───── Data records
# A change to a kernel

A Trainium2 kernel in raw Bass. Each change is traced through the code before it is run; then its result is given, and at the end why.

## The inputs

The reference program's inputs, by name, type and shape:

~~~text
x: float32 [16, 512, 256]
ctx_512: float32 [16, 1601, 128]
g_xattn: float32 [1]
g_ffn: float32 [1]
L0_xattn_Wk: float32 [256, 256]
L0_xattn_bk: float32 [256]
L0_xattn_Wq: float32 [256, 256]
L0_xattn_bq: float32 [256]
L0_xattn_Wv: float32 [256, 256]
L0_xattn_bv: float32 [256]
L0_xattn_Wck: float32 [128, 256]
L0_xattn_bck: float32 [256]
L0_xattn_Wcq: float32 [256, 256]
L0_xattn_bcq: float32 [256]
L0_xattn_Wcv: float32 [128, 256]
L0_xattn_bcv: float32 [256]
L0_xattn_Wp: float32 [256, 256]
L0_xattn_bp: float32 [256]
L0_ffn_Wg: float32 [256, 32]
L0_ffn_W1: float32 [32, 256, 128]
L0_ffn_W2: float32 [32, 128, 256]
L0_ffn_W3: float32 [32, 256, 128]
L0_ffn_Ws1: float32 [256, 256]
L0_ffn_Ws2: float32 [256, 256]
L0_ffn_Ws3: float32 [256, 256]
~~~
──────────
Task objective. Proceeding from the line containing "L0_xattn_bq: float32 [256]" through the line containing "L0_ffn_W2: float32 [32, 128, 256]", transcribe the lines above exactly, both end lines included.

Problem solution.
L0_xattn_bq: float32 [256]
L0_xattn_Wv: float32 [256, 256]
L0_xattn_bv: float32 [256]
L0_xattn_Wck: float32 [128, 256]
L0_xattn_bck: float32 [256]
L0_xattn_Wcq: float32 [256, 256]
L0_xattn_bcq: float32 [256]
L0_xattn_Wcv: float32 [128, 256]
L0_xattn_bcv: float32 [256]
L0_xattn_Wp: float32 [256, 256]
L0_xattn_bp: float32 [256]
L0_ffn_Wg: float32 [256, 32]
L0_ffn_W1: float32 [32, 256, 128]
L0_ffn_W2: float32 [32, 128, 256]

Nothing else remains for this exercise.